But how had Billy been able to get away from Bell and reach the armory? Garrett’s explanation was that Billy — with leg shackles and all — had somehow hurried ahead of Bell on the way back from the outhouse, gone inside the courthouse well ahead of the deputy, rushed up the stairs and broken into the armory. Breaking into the armory would have been easy, Garrett said, because even when the door was locked, it could be opened with a push. One of the men watching from the street said that when Billy appeared on the upper porch in front of the building, he ‘had at his command eight revolvers and six guns [rifles]’ — weapons undoubtedly filched from the armory. Of course, Billy would have only grabbed one loaded gun at first, which was all he needed to dispatch Bell as the deputy came up the stairs. But more questions arise. Was there time for Billy to do all that? Why did Bell dawdle so? If the Kid had managed to get so far ahead, wouldn’t Bell have drawn his gun and shot him?

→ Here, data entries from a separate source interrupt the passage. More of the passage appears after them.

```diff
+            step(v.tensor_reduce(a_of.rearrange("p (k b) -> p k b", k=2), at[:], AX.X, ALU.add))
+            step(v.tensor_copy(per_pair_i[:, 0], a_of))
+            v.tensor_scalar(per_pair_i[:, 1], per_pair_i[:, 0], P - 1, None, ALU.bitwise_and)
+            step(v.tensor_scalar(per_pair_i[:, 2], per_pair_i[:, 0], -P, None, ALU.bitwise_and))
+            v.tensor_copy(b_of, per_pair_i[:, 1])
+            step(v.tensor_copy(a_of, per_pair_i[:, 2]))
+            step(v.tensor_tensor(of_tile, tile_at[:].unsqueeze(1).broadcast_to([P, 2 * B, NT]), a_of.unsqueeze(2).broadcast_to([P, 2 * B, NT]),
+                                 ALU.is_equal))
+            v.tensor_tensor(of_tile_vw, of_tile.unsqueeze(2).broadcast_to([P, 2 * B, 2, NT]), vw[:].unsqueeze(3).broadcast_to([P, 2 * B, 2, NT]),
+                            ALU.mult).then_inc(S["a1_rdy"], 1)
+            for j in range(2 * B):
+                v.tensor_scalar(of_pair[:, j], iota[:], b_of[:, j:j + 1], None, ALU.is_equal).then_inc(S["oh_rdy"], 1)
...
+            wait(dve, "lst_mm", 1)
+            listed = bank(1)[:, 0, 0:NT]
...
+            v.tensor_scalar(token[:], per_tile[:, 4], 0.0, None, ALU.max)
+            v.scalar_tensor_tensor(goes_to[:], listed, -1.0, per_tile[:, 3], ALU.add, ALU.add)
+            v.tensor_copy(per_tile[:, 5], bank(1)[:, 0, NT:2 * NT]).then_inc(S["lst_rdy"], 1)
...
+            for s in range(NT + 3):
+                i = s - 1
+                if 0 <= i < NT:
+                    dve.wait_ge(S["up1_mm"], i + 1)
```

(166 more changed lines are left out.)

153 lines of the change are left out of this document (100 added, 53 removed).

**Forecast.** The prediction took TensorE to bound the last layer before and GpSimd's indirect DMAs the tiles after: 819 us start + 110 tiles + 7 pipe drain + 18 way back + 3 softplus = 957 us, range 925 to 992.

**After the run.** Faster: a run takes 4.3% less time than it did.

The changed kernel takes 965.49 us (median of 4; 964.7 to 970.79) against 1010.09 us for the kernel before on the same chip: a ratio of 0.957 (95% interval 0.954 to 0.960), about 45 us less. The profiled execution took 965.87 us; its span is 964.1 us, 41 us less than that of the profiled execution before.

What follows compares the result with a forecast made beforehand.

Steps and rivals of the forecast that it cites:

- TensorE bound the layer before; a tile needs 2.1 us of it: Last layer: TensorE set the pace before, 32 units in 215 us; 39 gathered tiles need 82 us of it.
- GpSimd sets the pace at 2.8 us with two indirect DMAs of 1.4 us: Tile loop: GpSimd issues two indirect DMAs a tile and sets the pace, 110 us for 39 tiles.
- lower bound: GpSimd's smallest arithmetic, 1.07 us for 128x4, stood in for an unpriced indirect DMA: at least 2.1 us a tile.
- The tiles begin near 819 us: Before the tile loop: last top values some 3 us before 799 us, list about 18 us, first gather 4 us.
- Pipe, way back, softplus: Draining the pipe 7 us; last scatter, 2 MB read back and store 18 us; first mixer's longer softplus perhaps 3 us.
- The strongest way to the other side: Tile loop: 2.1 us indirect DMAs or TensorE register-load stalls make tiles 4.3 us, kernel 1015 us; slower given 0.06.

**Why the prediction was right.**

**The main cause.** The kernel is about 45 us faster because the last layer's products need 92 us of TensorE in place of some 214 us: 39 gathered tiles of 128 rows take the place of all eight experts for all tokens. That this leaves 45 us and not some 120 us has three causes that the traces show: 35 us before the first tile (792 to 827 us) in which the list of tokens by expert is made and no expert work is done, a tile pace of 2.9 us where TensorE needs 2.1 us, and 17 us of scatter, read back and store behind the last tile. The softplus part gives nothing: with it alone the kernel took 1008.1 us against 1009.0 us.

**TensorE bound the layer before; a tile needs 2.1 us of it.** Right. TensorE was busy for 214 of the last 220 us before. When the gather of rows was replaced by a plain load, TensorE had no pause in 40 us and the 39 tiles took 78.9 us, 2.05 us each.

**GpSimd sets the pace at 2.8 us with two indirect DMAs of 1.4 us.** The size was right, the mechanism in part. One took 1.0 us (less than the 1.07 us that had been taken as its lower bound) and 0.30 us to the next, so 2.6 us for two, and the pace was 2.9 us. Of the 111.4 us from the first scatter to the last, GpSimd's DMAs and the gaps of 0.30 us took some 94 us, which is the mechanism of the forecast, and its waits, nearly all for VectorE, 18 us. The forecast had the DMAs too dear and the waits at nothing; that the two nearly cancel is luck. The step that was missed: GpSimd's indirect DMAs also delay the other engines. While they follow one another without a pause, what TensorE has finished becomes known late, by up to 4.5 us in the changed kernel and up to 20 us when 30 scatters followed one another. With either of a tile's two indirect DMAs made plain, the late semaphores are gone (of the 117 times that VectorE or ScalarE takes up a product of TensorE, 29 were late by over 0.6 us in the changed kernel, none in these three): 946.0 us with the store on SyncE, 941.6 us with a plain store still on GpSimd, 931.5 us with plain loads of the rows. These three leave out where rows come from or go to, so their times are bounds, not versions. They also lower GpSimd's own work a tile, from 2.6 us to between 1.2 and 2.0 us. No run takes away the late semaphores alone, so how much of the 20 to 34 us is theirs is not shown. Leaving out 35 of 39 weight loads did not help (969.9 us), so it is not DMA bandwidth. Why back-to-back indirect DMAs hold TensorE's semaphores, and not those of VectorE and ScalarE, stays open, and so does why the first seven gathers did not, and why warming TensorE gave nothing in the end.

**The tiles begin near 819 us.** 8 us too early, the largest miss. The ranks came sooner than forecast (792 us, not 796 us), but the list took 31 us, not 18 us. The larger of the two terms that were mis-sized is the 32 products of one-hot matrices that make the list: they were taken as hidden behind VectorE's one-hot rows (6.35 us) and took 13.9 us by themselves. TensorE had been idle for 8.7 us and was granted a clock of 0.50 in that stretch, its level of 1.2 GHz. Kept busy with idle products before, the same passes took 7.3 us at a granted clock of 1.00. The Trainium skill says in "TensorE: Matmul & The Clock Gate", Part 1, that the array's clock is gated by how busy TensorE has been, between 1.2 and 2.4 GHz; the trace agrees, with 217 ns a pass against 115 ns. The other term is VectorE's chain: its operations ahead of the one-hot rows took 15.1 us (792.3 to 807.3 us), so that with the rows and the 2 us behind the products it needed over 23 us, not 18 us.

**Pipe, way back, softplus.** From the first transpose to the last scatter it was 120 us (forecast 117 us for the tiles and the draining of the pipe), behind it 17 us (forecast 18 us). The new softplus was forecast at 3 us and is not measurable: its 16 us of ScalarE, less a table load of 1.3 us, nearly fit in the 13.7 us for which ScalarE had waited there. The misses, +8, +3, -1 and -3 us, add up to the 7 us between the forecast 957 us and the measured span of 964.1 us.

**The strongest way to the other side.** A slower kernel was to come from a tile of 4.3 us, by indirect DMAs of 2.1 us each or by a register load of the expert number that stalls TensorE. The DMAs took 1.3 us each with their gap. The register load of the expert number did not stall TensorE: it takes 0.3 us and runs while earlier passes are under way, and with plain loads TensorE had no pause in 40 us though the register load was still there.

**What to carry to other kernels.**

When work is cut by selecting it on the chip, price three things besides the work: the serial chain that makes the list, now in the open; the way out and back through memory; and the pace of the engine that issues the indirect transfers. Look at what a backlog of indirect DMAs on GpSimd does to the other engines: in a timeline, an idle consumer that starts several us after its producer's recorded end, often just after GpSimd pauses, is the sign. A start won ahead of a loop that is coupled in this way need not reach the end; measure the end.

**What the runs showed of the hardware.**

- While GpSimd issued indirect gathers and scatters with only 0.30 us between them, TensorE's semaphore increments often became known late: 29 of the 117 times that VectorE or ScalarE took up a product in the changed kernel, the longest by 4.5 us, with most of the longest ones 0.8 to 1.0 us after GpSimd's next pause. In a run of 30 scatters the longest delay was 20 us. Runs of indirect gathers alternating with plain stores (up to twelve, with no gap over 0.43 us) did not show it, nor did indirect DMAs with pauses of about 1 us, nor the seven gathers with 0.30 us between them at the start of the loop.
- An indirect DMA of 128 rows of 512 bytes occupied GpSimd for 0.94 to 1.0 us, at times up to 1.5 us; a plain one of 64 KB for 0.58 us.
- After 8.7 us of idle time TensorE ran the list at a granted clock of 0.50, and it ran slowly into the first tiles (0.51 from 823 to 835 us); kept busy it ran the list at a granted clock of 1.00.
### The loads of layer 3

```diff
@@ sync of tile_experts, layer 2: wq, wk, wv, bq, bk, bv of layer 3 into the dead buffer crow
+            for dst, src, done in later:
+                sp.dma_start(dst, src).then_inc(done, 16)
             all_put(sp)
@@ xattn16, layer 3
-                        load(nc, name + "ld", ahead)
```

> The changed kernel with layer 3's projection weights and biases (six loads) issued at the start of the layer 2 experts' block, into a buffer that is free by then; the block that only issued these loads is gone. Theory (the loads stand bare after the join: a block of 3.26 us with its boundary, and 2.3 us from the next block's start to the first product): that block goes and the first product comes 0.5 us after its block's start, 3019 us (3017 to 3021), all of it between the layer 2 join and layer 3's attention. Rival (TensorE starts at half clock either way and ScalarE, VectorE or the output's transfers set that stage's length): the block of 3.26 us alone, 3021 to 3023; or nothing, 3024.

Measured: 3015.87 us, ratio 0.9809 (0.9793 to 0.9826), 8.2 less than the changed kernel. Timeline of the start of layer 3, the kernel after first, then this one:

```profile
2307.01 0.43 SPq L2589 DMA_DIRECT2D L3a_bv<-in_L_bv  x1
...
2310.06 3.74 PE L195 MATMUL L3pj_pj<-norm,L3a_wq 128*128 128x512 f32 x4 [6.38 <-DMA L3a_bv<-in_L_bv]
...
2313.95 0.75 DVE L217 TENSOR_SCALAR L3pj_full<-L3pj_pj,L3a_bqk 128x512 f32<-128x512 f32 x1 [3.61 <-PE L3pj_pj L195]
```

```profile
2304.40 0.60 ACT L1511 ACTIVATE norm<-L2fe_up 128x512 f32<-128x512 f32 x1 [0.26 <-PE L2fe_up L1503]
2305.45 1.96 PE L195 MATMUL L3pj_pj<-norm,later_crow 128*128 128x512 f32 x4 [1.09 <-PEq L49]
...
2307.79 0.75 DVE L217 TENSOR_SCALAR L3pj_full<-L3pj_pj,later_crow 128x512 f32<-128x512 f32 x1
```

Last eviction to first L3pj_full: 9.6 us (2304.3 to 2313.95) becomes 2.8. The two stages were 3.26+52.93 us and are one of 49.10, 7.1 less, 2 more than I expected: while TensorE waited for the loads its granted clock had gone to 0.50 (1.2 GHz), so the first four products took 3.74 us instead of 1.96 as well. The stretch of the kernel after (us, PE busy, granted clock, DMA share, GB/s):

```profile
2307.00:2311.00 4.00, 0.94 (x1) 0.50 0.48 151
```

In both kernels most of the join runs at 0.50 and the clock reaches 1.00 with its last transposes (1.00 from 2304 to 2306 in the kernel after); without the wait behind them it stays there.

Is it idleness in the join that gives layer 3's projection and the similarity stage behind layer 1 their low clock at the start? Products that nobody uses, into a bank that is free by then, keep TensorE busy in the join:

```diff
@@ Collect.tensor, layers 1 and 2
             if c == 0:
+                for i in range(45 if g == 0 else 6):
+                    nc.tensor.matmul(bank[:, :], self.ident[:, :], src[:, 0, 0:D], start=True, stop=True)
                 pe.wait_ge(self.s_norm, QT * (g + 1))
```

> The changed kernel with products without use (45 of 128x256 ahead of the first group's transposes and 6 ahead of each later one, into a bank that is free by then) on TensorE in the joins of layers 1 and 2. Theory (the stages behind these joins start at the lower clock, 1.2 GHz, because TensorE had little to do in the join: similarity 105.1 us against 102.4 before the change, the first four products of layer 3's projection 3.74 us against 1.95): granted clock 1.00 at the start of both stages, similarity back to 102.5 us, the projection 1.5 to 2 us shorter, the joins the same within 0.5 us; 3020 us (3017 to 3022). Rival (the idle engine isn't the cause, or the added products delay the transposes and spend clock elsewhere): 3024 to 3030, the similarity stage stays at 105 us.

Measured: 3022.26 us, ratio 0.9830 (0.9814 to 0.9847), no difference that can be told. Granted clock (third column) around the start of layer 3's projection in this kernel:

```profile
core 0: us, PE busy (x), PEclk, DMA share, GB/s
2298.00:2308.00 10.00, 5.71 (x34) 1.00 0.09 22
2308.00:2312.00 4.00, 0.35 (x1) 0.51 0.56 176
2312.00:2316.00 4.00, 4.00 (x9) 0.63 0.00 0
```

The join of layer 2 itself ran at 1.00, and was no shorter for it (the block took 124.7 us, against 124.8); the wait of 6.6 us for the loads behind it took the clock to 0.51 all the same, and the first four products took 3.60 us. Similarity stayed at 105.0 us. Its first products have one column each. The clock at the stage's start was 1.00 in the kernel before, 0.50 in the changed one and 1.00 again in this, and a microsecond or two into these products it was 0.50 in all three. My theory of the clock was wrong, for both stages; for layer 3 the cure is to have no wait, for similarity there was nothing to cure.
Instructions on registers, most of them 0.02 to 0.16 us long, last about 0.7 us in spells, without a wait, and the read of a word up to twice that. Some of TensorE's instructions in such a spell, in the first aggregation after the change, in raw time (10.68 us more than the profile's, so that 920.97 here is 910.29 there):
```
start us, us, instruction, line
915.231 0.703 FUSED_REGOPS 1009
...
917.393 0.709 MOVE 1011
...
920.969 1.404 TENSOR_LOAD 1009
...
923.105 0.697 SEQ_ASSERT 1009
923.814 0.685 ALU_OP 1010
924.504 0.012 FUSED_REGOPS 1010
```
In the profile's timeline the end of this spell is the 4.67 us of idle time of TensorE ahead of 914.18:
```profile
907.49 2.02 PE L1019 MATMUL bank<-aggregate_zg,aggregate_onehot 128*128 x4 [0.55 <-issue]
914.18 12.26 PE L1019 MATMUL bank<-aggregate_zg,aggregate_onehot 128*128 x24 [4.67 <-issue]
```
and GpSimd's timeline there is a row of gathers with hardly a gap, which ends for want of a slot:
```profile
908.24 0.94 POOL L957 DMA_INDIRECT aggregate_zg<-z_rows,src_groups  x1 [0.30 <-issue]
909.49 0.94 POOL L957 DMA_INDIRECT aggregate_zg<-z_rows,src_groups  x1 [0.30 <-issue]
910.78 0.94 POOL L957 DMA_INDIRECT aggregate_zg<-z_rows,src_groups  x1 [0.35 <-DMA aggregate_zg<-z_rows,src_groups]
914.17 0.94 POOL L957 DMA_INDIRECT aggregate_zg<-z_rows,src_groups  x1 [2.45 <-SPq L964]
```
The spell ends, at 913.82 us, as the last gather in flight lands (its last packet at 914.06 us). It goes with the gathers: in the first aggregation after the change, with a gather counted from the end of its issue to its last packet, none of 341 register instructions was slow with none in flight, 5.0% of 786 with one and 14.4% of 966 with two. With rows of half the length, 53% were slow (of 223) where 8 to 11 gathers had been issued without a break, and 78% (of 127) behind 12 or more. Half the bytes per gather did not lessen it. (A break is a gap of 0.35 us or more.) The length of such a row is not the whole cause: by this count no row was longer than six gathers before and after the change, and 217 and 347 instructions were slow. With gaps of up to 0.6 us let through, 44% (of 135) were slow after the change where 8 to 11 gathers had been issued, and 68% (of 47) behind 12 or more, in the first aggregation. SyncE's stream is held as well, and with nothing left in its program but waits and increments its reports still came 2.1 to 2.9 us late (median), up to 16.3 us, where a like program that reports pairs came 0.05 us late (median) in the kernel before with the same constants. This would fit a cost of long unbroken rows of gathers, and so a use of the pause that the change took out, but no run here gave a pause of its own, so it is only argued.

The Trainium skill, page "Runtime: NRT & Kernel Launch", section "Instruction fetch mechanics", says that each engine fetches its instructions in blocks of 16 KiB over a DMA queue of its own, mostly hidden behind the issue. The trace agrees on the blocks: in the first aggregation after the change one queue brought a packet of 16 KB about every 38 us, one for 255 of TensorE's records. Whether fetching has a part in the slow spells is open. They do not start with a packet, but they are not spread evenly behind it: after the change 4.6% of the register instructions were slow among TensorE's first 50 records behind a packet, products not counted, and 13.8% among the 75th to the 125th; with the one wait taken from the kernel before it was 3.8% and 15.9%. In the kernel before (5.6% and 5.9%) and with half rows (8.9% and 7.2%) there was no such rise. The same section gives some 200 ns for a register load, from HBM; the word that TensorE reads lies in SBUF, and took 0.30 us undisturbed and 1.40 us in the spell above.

Another possibility is that Billy found the revolver in the outhouse. Maurice Fulton, a tireless researcher of New Mexican history during the 1920s and 1930s, liked the version in which Sam Corbet, who had been Tunstall’s clerk, aided Billy. According to that version, Corbet had visited Billy every day and, despite the watchful eyes of Olinger and Bell, had managed to slip him a note on which one word was written — ‘Privy.’ Not much of a clue, but Billy was a sharp youth, and he somehow got the message — there would be a revolver waiting for him in the outhouse. The revolver had been wrapped in a newspaper and planted in the outhouse by another friend, José Aguayo. The outhouse was open to the public, so somebody else could have found the weapon. But nobody else did. On his trip to the outhouse in the early evening of the 28th, Billy had retrieved the gun and hid it in his clothes. Once back inside the courthouse, the Kid had then pulled the revolver from its hiding place and shot the unsuspecting Bell.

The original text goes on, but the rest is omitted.